Zehnkampf-Gold für Niklas Kaul: Der Weltmeister in uns
Niklas Kaul hat mit seinem WM-Sieg gezeigt, dass es möglich ist, der Beste zu sein, auch wenn andere einzelne Dinge besser können. Ein Kommentar.
Über Zehnkämpfer wird oft gesagt, dass sie vieles können, aber nichts davon besser als alle anderen. Damit das nicht so auffällt, betreiben sie gleich mehrere Disziplinen in einer. Der Stärkste unter ihnen darf sich König der Leichtathleten nennen. Niklas Kaul war unter den Zehnkämpfern bisher allenfalls ein Talent, am Mittwoch und Donnerstag lief, sprang und warf sich der 21-Jährige sensationell zur Goldmedaille bei der WM in Doha. Danach wusste er nicht so recht, was da gerade passiert war und rannte mit der schwarz-rot-goldenen Fahne um die Schultern einfach noch ein bisschen weiter durch das fast leere Khalifa International Stadium.
So langsam dürfte der Mainzer aber realisiert haben, was er da vollbracht hat. Jüngster Weltmeister im Zehnkampf, erst der zweite Deutsche überhaupt. Von Platz elf nach dem ersten Tag bis ganz nach vorn, mit dem Wort „Aufholjagd“ ist das Geleistete noch zurückhaltend beschrieben. Nach einem fantastischen Speerwurf auf 79,05 Meter, der ihn nach der neunten Prüfung auf Platz drei katapultierte, hatte Kaul „Angst, alles zu ruinieren“. Doch danach flog er über die 1500 Meter fast ins Ziel und zur Goldmedaille.

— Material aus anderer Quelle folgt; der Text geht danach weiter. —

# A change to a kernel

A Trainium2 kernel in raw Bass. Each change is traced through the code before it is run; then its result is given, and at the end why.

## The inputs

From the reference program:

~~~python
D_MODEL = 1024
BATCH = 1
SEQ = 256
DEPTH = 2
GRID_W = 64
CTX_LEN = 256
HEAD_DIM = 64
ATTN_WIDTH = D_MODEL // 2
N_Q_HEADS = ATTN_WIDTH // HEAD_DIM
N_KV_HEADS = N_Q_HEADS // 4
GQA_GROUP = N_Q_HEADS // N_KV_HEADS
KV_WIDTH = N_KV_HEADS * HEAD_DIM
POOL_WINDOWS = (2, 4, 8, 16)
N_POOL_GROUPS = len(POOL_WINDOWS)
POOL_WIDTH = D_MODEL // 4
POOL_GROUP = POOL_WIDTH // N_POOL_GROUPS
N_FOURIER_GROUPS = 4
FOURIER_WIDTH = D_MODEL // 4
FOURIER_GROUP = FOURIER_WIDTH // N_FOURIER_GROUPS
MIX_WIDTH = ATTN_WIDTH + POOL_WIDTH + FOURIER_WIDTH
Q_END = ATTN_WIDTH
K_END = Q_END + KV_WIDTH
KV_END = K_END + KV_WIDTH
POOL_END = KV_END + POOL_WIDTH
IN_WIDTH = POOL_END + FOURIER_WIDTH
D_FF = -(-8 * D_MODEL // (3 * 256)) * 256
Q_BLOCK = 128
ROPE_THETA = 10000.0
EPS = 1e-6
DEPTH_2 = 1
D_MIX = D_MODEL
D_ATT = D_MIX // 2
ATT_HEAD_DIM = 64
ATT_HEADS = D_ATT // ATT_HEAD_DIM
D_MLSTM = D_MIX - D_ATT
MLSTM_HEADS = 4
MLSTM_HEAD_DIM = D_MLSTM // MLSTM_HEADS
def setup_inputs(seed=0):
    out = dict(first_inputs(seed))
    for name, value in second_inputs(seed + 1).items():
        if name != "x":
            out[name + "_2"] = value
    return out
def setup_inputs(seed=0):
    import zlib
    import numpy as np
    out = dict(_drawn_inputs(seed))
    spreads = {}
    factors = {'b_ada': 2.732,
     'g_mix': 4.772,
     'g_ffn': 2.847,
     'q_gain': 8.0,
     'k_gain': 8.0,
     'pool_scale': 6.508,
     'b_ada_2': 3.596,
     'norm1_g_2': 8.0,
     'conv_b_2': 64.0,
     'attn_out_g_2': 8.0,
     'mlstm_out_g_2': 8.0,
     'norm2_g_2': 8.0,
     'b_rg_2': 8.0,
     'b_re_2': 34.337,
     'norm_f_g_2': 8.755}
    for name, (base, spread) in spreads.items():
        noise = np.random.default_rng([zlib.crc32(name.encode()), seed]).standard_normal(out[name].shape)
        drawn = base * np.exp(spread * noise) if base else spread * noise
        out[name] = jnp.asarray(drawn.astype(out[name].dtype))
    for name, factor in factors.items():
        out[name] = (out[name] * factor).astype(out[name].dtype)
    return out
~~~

Für Kaul und noch mehr für seinen Sport ist dieser Titel ein Geschenk. Dabei sind die Verlockungen für einen Athleten gerade im Zehnkampf nicht besonders groß. Das Trainingspensum, um überhaupt einen Wettkampf im Jahr durchzustehen, ist enorm. Die Schmerzen ebenso. Das Schmerzensgeld ist es hingegen nicht. Immerhin, Kauls Erfolg kommt in Deutschland nicht von ungefähr, die Tradition ist groß und die Bewunderung auch. Schließlich lässt sich durchaus nachvollziehen, was hinter so einer Leistung steckt. Jeder, der mal Schüler war, kennt das noch aus dem Sportunterricht – auch wenn hier nur ein Dreikampf absolviert werden muss.
Niklas Kaul hat mit seinem Triumph gezeigt, dass es möglich ist, der Beste zu sein, auch wenn andere einzelne Dinge besser können. Das macht Mut – im Sport, aber nicht nur da.